I did tell her about my life. I told her about how uncertain I felt at this point and how choices seemed too numerous. "We have entered an era where I can see any life possibility through a Google search, and it's driving me crazy," I said. "I can't choose; I can't think. I just..." I got embarrassed. "I'm talking too much. I'm sorry."
"No problem. Why don't you just tell me about what we're listening to." So I told Ellen how Feathers had led me to formulate an appropriately bloated theory about music: that space rock is the ultimate transition genre. I talked about how Pink Floyd's Dark Side of the Moon was the direct midpoint between The Piper at the Gates of Dawn and The Wall. I said that space rock is all about dichotomy. It's the place where innocence meets the loss of hope; where energy meets fatigue; where laughter meets quiet sorrow. Space rock teases the listener's imagination with wild rocket sounds, bizarre guitar pedals, thunder drums, fantasy lyrics and a constant reaching to actually make the listener hear thickness.
But space rock also creates vast, languid landscapes heaving with isolation and anguish. Guitars lurch like world-weary sighs and voices appear like trapped ghosts under the heavy chains of guitar fuzz. Songs climax in blurry, cartoonish freakouts only to fall like frail mountains. I told her that "See you on the dark side of the moon" is the most famous space rock lyric of all time because it is the rallying cry of the movement. It exhibits both a youthful hope to escape to the heavens and a fear of the isolation associated with lunar life.
And Dead Meadow, I continued, have always sounded warped and lonely. That's the real reason they're America's leading space rock band. 2003's Shivering King and Others capitalized on their ability to create haunting Sabbathian riffs that accentuate Jason Simon's high-register vocal murmurs. But Feathers is a thousand times more focused and mature than that record, and it's all for the better. Jason Simon doesn't just sound lonely or sad anymore; he is lonely and sad. Adding a fourth member to Dead Meadow for Feathers somehow subtracted; they sound like they have no members at all anymore. And when back-up vocals finally appear on "Let It All Pass," the album's eighth track, the listener is practically startled by the presence of a person's voice, even though Simon -- whose voice just sounds like another spacey instrument -- has been singing all along.
"Stacy's Song" came on as I ended my tirade, and we sat back to listen to this potential single, a song that is vaguely a psychedelic pop song but nevertheless screams space rock in its brutally spacious execution. I got us some water and we sat down on the couch in the living room.

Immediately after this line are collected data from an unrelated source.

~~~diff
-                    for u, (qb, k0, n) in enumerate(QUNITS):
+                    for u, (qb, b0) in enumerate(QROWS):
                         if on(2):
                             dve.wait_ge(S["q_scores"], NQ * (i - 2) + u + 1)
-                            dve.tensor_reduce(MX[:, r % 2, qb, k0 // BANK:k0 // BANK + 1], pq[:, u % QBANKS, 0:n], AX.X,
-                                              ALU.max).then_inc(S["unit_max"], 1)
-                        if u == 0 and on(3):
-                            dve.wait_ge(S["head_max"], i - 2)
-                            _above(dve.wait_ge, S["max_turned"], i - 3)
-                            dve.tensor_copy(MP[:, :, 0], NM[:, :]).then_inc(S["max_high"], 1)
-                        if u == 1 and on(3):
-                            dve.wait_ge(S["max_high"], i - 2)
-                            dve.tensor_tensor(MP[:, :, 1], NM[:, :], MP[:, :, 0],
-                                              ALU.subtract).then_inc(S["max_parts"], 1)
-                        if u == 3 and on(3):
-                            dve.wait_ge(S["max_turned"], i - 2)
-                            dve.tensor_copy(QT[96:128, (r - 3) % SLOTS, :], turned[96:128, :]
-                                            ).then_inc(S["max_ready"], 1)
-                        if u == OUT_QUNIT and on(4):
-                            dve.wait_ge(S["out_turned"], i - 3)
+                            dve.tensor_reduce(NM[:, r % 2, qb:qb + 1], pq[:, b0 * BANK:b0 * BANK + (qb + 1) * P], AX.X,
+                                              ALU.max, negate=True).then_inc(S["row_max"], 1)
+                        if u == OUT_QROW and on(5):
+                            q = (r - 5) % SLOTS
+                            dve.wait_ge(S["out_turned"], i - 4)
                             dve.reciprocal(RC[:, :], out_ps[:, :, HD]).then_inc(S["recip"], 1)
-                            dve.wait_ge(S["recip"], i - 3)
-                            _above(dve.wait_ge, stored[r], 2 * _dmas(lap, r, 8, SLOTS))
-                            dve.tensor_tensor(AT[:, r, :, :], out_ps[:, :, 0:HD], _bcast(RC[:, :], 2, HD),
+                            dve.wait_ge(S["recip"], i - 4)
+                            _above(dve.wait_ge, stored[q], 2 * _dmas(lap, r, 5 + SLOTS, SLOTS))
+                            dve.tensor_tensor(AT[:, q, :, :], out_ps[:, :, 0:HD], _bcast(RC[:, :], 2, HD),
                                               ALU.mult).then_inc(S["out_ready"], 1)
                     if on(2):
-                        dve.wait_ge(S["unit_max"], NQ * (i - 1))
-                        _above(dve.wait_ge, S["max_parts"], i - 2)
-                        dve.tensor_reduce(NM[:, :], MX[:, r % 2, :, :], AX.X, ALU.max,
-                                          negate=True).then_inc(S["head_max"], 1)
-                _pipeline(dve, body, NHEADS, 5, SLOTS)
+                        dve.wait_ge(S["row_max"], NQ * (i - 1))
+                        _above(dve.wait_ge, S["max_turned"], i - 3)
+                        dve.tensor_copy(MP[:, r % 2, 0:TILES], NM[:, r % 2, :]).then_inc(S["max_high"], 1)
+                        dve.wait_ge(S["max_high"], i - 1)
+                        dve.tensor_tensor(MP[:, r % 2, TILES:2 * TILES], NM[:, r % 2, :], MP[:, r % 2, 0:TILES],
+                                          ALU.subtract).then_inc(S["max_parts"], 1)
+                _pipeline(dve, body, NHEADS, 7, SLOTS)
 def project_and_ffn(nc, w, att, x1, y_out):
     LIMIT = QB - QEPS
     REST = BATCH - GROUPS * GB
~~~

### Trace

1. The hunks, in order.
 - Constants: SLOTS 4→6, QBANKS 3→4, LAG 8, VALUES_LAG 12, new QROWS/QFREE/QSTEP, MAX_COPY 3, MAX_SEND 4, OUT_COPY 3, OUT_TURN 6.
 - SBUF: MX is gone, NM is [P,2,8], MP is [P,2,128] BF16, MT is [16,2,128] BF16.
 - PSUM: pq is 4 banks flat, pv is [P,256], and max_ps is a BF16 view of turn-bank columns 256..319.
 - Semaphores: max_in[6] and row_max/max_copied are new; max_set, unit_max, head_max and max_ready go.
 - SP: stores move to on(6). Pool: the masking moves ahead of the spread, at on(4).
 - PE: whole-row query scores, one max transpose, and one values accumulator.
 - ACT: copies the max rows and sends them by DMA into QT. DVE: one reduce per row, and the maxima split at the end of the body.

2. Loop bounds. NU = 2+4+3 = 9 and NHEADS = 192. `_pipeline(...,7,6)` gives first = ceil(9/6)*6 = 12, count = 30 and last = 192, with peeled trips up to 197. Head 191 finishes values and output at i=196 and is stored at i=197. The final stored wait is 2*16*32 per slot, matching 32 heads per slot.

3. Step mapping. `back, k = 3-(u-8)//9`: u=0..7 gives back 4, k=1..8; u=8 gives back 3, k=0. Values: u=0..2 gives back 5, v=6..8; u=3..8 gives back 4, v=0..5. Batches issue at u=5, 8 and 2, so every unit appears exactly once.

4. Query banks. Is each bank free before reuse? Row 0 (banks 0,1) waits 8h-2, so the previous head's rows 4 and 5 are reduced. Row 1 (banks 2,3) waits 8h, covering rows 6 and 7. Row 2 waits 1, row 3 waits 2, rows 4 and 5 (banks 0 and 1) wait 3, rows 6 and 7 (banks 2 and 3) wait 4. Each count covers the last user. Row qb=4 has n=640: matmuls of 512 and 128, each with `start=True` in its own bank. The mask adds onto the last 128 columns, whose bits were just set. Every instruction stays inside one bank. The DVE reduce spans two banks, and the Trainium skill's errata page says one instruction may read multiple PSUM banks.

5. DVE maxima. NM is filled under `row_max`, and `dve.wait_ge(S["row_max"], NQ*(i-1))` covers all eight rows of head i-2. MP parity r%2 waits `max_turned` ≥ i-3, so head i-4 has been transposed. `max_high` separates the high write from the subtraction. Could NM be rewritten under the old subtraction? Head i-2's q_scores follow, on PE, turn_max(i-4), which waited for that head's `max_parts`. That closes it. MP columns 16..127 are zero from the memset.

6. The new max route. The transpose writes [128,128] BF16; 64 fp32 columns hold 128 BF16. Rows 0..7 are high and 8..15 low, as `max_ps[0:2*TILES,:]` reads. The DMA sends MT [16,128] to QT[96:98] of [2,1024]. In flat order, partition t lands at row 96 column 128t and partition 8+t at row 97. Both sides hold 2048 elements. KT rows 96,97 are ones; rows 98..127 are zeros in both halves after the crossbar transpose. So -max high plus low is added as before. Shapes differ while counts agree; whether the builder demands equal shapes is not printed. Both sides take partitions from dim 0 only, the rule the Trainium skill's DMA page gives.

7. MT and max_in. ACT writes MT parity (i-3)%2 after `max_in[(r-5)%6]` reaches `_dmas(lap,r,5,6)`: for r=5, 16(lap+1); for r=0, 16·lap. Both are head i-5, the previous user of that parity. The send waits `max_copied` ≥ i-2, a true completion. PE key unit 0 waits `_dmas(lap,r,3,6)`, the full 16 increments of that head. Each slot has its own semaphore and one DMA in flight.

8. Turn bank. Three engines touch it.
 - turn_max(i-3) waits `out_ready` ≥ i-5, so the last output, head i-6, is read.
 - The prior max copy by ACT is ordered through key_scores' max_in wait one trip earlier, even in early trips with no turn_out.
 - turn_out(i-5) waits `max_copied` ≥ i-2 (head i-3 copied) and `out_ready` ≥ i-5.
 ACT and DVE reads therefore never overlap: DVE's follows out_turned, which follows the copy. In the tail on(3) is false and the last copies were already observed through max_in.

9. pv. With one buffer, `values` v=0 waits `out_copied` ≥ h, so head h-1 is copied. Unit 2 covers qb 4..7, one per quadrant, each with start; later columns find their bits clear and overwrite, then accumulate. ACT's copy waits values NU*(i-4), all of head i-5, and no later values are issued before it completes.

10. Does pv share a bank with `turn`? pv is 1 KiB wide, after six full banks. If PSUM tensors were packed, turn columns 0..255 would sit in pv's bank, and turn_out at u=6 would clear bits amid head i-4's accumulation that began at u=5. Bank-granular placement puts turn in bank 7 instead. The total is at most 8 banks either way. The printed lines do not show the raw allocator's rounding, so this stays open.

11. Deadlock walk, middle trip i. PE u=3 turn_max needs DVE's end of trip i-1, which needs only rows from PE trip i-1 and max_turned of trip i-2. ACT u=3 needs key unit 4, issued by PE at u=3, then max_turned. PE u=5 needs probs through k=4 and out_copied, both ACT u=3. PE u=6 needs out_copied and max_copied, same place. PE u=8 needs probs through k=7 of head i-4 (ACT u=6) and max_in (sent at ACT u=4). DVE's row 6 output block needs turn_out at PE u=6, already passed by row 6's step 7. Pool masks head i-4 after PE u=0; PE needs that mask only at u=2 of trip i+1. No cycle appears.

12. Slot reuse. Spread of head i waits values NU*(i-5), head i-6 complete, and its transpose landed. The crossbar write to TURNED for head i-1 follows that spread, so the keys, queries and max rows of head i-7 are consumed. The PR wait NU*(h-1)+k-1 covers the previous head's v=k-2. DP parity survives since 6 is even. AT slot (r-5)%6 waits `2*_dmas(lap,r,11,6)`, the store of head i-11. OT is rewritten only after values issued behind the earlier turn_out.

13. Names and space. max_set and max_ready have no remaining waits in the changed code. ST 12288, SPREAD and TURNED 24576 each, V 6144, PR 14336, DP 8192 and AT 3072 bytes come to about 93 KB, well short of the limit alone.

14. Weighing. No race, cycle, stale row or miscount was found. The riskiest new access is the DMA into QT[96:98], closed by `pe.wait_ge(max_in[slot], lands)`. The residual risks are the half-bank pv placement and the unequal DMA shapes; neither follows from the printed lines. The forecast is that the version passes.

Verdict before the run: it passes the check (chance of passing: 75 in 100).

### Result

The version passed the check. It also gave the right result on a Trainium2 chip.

Ellen began to talk. She talked about how she had been mountain climbing with her fiancée that day when she lost her grip and fell for the rest of her life. "He had to leave me to find help. He didn't want to move me for fear he'd hurt me even more." She paused and took a sip of water. Her body was still as young as it was, and now that I had grown up -- I was only 11 when she died -- we were close enough in age to actually communicate, to tell each other things. "He had to leave me to die. He had to. I had to be left scared, hurt, alone and about to die. He had to leave me like that because he loved me." She started to cry. After a long while she asked me what I remembered about her.
I thought back to the days when she was still alive, and I could only remember two or three separate times when we had been in contact. And they were all the same. "I think I only remember you leaning over to hug me and talk with me at funerals."
Her tears had stopped in the time it took me to answer her question. "I'm sorry that's all you remember about me."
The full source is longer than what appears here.